Transcribe the stretch of entries below from the line with "kinds of round." through the line with "5. Node split.", exactly and with both ends included; leave out all other lines.

• Data for analysis:
☆ ☆ ☆ ☆ ☆ ☆ ☆
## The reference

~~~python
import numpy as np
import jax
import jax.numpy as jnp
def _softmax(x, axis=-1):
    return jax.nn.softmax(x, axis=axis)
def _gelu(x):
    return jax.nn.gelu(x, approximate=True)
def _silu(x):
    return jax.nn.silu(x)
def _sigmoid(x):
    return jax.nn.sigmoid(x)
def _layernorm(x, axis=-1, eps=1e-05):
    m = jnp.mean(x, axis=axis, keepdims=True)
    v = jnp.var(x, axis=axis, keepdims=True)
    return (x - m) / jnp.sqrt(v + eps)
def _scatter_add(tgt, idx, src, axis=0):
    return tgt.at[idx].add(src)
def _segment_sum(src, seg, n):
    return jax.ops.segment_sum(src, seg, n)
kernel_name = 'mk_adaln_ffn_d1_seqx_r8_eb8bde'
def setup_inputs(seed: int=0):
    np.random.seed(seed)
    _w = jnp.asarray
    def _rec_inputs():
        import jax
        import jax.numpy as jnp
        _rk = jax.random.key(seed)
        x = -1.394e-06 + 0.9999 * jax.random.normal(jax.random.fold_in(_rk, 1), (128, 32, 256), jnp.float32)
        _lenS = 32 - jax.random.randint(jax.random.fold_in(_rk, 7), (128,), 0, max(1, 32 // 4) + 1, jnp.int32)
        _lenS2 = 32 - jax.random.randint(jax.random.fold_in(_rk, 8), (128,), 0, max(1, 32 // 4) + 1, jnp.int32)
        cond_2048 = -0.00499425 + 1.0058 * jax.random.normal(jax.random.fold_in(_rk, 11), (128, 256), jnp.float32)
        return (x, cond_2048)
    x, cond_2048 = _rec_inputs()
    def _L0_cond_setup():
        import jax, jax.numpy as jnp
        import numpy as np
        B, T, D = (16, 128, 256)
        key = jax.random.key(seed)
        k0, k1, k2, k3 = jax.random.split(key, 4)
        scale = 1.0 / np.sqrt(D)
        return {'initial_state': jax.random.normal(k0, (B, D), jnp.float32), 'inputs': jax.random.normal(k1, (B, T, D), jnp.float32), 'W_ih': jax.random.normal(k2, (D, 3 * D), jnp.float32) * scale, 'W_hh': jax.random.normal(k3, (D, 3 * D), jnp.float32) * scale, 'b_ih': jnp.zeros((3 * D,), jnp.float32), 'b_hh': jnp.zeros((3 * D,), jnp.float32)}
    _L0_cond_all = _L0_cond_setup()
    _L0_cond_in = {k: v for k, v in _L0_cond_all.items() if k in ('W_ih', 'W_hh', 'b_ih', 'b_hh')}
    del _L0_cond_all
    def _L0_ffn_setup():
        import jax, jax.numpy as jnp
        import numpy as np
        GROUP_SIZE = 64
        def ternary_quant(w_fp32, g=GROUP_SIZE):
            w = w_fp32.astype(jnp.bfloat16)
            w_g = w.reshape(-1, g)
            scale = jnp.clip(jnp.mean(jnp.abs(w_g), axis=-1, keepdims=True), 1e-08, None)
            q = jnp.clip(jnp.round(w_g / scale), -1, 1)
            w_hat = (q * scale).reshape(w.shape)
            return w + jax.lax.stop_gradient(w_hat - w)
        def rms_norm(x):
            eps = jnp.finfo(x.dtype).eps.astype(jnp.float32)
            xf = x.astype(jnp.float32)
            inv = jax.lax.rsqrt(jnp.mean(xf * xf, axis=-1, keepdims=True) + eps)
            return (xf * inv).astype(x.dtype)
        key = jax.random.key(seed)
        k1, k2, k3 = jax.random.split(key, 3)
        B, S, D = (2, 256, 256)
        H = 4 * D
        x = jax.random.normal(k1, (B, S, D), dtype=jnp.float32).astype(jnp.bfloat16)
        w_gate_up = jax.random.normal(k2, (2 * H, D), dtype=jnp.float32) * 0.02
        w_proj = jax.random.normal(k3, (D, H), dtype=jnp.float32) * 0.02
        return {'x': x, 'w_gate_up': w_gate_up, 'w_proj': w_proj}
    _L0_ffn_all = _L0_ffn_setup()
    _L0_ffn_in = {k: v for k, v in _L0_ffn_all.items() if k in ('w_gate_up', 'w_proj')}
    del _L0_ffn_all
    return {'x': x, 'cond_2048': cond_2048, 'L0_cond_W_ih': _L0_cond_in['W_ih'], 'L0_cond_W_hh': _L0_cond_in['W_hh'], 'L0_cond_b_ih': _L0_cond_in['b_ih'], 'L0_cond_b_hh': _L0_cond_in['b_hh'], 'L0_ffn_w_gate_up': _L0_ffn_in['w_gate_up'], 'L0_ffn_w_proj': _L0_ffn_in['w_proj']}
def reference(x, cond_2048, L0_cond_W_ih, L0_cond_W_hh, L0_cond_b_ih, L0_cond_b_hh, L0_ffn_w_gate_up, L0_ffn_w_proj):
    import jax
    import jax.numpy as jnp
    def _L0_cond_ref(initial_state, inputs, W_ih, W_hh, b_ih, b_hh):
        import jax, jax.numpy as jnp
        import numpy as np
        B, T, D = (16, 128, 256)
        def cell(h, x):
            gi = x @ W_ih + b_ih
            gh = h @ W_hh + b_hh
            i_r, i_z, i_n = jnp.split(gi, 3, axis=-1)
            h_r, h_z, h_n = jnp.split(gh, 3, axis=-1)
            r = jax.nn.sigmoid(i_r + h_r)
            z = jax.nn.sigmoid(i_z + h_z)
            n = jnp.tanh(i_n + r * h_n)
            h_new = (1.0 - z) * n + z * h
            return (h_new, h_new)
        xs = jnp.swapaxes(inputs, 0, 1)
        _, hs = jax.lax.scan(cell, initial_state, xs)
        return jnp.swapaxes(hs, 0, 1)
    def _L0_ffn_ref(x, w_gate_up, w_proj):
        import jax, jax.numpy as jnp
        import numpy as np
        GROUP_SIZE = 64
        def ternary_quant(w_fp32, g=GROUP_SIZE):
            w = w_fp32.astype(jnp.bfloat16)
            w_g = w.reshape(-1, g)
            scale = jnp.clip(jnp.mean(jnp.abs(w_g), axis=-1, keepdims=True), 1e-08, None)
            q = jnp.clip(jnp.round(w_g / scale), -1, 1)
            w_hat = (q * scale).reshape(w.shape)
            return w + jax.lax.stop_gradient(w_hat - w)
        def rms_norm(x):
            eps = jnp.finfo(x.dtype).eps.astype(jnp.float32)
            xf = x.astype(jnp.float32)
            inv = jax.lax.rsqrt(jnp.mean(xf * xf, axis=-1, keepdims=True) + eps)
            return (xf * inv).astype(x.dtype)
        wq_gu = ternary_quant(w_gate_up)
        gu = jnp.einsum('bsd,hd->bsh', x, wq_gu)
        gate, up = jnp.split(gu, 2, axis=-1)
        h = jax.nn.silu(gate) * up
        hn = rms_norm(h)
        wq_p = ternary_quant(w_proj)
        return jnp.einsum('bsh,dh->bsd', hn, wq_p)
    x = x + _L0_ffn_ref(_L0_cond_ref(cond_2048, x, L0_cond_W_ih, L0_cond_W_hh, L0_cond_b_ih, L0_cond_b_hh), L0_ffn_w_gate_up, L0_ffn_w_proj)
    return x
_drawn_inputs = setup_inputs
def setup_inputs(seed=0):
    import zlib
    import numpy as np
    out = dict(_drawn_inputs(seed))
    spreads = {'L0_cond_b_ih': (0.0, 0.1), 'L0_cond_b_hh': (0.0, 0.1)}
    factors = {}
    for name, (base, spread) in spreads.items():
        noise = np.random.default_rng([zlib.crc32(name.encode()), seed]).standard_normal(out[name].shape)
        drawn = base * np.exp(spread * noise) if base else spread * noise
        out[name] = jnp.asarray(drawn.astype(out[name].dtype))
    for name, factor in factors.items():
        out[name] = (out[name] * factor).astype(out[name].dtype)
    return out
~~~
☆ ☆ ☆ ☆ ☆ ☆ ☆
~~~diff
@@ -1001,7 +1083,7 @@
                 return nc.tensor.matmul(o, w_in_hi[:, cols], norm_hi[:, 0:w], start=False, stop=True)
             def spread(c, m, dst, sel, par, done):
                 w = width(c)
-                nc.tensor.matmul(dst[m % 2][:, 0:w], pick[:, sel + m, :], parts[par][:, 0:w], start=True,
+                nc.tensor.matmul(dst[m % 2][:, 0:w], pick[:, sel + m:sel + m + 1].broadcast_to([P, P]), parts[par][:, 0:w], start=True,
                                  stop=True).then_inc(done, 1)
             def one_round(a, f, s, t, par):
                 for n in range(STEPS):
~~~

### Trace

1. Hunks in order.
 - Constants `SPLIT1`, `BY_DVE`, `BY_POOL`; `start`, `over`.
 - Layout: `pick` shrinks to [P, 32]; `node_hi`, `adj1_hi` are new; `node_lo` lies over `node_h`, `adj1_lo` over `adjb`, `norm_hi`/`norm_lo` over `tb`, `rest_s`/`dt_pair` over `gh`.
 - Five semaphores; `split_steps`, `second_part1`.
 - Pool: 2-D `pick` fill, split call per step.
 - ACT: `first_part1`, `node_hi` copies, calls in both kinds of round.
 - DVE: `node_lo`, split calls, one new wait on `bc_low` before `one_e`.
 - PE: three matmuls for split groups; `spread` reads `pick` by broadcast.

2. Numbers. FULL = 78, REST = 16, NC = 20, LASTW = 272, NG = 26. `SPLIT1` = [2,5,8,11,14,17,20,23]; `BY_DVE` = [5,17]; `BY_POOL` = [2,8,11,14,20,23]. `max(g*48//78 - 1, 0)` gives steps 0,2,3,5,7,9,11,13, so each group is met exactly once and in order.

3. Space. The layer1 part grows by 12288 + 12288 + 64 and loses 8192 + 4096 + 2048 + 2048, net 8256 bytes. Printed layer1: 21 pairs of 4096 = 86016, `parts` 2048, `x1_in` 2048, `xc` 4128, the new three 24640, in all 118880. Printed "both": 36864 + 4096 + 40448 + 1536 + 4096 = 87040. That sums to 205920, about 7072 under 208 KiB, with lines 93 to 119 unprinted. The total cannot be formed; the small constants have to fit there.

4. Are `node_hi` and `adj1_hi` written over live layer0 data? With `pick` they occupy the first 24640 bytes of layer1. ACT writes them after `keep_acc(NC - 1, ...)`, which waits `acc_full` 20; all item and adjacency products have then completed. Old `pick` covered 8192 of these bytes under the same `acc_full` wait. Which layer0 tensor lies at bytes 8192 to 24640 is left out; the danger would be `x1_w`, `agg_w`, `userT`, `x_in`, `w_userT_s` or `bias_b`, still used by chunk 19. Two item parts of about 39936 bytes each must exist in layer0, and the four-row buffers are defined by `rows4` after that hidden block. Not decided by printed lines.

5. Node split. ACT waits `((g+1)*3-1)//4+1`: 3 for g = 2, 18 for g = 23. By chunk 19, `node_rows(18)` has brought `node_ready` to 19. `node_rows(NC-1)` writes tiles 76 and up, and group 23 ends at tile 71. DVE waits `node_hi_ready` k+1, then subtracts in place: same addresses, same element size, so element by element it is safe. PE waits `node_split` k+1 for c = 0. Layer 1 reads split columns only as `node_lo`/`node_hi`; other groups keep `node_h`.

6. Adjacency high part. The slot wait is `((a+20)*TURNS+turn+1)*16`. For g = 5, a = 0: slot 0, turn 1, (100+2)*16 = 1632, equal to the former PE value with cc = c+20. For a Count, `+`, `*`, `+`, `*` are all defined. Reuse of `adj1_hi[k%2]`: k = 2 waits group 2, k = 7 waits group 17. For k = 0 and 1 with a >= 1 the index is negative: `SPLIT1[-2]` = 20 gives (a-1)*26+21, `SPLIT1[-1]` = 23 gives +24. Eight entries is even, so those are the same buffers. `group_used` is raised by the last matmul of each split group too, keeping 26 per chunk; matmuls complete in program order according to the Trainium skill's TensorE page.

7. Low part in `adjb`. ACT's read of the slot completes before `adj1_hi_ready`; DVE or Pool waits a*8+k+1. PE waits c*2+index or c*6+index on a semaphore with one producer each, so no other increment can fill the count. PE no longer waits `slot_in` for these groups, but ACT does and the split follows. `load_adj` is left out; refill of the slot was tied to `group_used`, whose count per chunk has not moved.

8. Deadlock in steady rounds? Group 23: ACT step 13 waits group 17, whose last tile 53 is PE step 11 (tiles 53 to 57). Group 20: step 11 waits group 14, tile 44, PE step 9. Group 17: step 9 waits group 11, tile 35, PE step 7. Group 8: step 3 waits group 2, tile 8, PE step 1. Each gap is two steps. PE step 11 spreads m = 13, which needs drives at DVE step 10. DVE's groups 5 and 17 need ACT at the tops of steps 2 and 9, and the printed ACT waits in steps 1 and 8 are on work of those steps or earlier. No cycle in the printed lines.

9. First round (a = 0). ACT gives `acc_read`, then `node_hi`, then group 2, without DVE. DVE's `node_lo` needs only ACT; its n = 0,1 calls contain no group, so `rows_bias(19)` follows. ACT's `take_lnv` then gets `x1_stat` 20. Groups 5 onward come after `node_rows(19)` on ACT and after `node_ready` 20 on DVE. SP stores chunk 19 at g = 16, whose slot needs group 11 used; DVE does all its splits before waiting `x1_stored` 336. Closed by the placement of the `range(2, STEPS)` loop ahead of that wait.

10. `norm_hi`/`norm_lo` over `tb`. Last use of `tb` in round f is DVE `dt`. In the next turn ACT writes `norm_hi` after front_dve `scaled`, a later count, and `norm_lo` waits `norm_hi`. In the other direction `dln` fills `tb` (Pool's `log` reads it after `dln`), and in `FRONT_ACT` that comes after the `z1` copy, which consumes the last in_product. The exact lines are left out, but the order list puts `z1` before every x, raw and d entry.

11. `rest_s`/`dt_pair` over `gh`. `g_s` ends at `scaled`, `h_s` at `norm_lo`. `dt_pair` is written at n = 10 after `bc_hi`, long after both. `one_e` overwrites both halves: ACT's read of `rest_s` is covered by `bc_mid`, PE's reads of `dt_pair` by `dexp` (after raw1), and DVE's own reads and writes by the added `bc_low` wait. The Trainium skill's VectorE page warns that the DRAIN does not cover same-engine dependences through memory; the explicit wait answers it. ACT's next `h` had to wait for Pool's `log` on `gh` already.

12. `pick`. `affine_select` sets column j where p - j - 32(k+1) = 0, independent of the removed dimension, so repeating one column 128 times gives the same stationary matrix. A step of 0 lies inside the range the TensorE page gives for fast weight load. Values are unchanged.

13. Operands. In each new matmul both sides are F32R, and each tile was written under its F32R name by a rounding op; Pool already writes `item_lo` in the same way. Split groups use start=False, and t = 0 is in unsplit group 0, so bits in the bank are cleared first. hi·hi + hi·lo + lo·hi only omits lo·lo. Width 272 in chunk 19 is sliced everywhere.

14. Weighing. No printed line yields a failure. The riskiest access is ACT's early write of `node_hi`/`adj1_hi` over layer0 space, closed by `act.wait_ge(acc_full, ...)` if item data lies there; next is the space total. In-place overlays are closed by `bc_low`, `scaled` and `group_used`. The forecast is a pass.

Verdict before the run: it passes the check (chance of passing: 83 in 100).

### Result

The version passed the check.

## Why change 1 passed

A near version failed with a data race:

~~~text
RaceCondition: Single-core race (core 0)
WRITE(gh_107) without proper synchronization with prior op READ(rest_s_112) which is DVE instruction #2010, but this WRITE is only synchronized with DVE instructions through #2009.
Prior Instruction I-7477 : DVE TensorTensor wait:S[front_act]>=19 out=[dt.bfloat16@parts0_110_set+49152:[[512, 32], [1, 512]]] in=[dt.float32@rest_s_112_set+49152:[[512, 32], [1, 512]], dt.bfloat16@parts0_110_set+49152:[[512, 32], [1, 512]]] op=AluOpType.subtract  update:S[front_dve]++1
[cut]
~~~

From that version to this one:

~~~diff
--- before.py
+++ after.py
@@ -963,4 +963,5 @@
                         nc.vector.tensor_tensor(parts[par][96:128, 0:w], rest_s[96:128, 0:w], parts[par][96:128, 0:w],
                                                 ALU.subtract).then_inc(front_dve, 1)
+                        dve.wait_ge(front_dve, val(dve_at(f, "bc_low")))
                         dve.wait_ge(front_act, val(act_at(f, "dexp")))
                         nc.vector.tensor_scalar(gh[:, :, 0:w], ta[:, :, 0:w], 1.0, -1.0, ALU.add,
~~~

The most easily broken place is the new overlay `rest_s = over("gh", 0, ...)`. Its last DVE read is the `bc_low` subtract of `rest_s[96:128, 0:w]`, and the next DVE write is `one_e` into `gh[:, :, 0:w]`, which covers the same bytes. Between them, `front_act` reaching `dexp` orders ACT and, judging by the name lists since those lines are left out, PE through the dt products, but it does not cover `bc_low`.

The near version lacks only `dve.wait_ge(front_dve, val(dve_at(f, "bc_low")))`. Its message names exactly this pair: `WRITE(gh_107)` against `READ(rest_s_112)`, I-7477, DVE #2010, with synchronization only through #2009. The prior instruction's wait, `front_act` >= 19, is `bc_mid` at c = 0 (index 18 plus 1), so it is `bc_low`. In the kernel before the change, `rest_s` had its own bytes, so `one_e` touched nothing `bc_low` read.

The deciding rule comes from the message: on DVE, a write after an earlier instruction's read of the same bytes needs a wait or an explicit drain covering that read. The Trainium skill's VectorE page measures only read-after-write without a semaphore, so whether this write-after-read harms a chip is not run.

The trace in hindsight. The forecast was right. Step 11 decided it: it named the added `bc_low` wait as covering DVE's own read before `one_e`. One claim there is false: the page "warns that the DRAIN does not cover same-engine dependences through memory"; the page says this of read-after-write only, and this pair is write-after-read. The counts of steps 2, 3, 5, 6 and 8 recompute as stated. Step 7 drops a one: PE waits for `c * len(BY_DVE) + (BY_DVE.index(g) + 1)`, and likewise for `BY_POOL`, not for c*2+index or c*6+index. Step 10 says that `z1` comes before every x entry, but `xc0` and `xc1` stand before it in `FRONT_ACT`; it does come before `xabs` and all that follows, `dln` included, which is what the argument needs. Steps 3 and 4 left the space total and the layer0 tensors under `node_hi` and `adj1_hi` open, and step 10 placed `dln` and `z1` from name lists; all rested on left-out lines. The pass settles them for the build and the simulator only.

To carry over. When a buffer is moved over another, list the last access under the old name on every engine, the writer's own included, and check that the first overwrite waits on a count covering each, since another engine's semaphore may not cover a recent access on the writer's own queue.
☆ ☆ ☆ ☆ ☆ ☆ ☆
• Solution below:
 - ACT: `first_part1`, `node_hi` copies, calls in both kinds of round.
 - DVE: `node_lo`, split calls, one new wait on `bc_low` before `one_e`.
 - PE: three matmuls for split groups; `spread` reads `pick` by broadcast.

2. Numbers. FULL = 78, REST = 16, NC = 20, LASTW = 272, NG = 26. `SPLIT1` = [2,5,8,11,14,17,20,23]; `BY_DVE` = [5,17]; `BY_POOL` = [2,8,11,14,20,23]. `max(g*48//78 - 1, 0)` gives steps 0,2,3,5,7,9,11,13, so each group is met exactly once and in order.

3. Space. The layer1 part grows by 12288 + 12288 + 64 and loses 8192 + 4096 + 2048 + 2048, net 8256 bytes. Printed layer1: 21 pairs of 4096 = 86016, `parts` 2048, `x1_in` 2048, `xc` 4128, the new three 24640, in all 118880. Printed "both": 36864 + 4096 + 40448 + 1536 + 4096 = 87040. That sums to 205920, about 7072 under 208 KiB, with lines 93 to 119 unprinted. The total cannot be formed; the small constants have to fit there.

4. Are `node_hi` and `adj1_hi` written over live layer0 data? With `pick` they occupy the first 24640 bytes of layer1. ACT writes them after `keep_acc(NC - 1, ...)`, which waits `acc_full` 20; all item and adjacency products have then completed. Old `pick` covered 8192 of these bytes under the same `acc_full` wait. Which layer0 tensor lies at bytes 8192 to 24640 is left out; the danger would be `x1_w`, `agg_w`, `userT`, `x_in`, `w_userT_s` or `bias_b`, still used by chunk 19. Two item parts of about 39936 bytes each must exist in layer0, and the four-row buffers are defined by `rows4` after that hidden block. Not decided by printed lines.

5. Node split. ACT waits `((g+1)*3-1)//4+1`: 3 for g = 2, 18 for g = 23. By chunk 19, `node_rows(18)` has brought `node_ready` to 19. `node_rows(NC-1)` writes tiles 76 and up, and group 23 ends at tile 71. DVE waits `node_hi_ready` k+1, then subtracts in place: same addresses, same element size, so element by element it is safe. PE waits `node_split` k+1 for c = 0. Layer 1 reads split columns only as `node_lo`/`node_hi`; other groups keep `node_h`.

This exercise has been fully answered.